▶ What you have to do: Lines in the data below that contain the word "banks" are to be copied.
[Data shown]
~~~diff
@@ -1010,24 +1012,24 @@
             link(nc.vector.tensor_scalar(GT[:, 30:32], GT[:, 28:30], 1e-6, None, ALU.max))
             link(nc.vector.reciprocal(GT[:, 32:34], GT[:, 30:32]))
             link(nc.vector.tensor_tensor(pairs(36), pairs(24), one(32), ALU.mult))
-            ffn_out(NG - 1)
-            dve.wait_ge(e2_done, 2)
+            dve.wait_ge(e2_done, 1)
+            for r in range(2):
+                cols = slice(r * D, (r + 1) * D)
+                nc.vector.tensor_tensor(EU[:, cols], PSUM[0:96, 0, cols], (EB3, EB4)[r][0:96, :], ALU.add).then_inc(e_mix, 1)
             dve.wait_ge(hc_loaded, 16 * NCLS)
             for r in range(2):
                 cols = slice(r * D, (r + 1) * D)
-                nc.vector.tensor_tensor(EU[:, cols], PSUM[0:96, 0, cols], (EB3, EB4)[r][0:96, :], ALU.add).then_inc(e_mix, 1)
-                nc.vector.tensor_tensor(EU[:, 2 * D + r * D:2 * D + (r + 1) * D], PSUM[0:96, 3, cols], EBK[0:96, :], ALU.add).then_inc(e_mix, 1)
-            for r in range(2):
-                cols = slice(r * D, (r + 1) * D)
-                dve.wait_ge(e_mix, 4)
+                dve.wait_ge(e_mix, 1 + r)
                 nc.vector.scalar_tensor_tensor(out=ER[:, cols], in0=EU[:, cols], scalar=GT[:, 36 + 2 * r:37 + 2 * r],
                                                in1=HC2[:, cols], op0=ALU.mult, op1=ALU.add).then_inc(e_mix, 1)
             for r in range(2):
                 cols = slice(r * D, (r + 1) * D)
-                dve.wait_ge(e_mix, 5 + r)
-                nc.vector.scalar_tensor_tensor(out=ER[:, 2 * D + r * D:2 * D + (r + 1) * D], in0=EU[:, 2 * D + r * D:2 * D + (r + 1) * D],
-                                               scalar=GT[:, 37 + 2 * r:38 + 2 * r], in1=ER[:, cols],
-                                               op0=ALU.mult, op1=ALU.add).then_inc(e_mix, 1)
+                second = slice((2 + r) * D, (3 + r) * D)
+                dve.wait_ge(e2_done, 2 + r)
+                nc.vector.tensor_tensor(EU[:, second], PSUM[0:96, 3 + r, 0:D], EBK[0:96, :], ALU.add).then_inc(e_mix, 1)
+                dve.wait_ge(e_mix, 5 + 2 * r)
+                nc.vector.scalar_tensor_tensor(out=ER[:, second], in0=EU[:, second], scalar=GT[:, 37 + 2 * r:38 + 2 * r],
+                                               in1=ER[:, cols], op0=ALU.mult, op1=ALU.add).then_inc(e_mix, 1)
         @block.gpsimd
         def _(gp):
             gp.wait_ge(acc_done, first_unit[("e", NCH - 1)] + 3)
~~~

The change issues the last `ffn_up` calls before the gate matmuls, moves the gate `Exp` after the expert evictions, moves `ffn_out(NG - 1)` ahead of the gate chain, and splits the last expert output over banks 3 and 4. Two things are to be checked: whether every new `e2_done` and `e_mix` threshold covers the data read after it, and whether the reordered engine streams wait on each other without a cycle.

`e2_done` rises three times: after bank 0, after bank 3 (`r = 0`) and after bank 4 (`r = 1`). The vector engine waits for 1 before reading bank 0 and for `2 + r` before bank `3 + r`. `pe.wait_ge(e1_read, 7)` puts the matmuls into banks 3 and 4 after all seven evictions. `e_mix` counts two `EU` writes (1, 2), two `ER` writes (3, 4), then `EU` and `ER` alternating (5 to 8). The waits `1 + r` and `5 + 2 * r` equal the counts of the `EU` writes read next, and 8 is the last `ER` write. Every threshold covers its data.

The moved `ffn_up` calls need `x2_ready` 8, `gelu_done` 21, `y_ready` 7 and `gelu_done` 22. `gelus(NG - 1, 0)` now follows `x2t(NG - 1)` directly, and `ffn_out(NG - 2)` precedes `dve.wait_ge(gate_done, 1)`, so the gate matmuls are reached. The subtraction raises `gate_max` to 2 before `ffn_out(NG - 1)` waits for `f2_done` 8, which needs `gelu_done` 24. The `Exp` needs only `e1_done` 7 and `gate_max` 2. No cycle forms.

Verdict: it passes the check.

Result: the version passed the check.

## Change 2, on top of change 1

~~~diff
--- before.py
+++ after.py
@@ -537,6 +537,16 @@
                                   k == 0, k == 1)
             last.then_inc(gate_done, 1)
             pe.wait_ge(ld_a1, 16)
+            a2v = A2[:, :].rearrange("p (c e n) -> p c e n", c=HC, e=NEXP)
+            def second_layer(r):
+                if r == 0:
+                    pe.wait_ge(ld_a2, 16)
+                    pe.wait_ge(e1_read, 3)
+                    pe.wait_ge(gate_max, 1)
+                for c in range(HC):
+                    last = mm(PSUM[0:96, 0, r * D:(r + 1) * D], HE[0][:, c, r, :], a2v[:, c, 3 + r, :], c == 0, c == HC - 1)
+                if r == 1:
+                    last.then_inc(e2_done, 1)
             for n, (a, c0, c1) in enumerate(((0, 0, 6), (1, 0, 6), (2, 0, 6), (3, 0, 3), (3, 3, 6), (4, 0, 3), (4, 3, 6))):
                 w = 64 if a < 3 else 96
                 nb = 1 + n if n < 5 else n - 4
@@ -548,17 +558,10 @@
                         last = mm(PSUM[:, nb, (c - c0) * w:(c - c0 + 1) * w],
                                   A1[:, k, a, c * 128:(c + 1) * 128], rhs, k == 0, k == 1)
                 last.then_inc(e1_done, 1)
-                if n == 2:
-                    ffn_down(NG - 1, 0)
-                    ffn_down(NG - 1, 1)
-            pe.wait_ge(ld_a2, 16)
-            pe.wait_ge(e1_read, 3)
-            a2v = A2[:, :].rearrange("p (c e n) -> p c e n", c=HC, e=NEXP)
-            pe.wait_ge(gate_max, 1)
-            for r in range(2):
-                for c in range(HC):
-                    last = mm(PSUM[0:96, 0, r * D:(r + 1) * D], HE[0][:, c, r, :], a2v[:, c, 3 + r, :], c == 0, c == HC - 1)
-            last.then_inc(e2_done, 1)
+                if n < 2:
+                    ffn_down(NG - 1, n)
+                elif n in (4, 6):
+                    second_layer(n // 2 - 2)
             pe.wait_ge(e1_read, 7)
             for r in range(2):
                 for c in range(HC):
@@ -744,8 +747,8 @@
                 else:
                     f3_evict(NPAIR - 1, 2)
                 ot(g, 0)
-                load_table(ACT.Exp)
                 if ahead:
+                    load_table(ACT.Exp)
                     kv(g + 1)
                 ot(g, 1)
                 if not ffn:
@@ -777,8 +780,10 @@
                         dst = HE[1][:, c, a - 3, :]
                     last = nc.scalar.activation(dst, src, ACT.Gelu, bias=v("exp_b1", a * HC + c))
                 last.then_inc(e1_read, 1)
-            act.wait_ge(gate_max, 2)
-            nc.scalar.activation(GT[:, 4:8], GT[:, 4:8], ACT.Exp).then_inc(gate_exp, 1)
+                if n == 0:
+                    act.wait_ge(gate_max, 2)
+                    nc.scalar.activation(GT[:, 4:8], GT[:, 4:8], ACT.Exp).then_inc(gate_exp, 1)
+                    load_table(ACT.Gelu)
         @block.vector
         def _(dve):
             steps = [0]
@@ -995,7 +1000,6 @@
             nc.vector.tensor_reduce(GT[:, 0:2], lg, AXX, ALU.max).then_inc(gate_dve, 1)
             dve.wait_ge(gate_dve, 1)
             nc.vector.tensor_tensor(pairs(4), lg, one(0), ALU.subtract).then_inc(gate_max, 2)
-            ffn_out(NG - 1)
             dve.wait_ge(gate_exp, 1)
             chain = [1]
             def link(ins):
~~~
[/Data shown]
▶ Output:
The change issues the last `ffn_up` calls before the gate matmuls, moves the gate `Exp` after the expert evictions, moves `ffn_out(NG - 1)` ahead of the gate chain, and splits the last expert output over banks 3 and 4. Two things are to be checked: whether every new `e2_done` and `e_mix` threshold covers the data read after it, and whether the reordered engine streams wait on each other without a cycle.
`e2_done` rises three times: after bank 0, after bank 3 (`r = 0`) and after bank 4 (`r = 1`). The vector engine waits for 1 before reading bank 0 and for `2 + r` before bank `3 + r`. `pe.wait_ge(e1_read, 7)` puts the matmuls into banks 3 and 4 after all seven evictions. `e_mix` counts two `EU` writes (1, 2), two `ER` writes (3, 4), then `EU` and `ER` alternating (5 to 8). The waits `1 + r` and `5 + 2 * r` equal the counts of the `EU` writes read next, and 8 is the last `ER` write. Every threshold covers its data.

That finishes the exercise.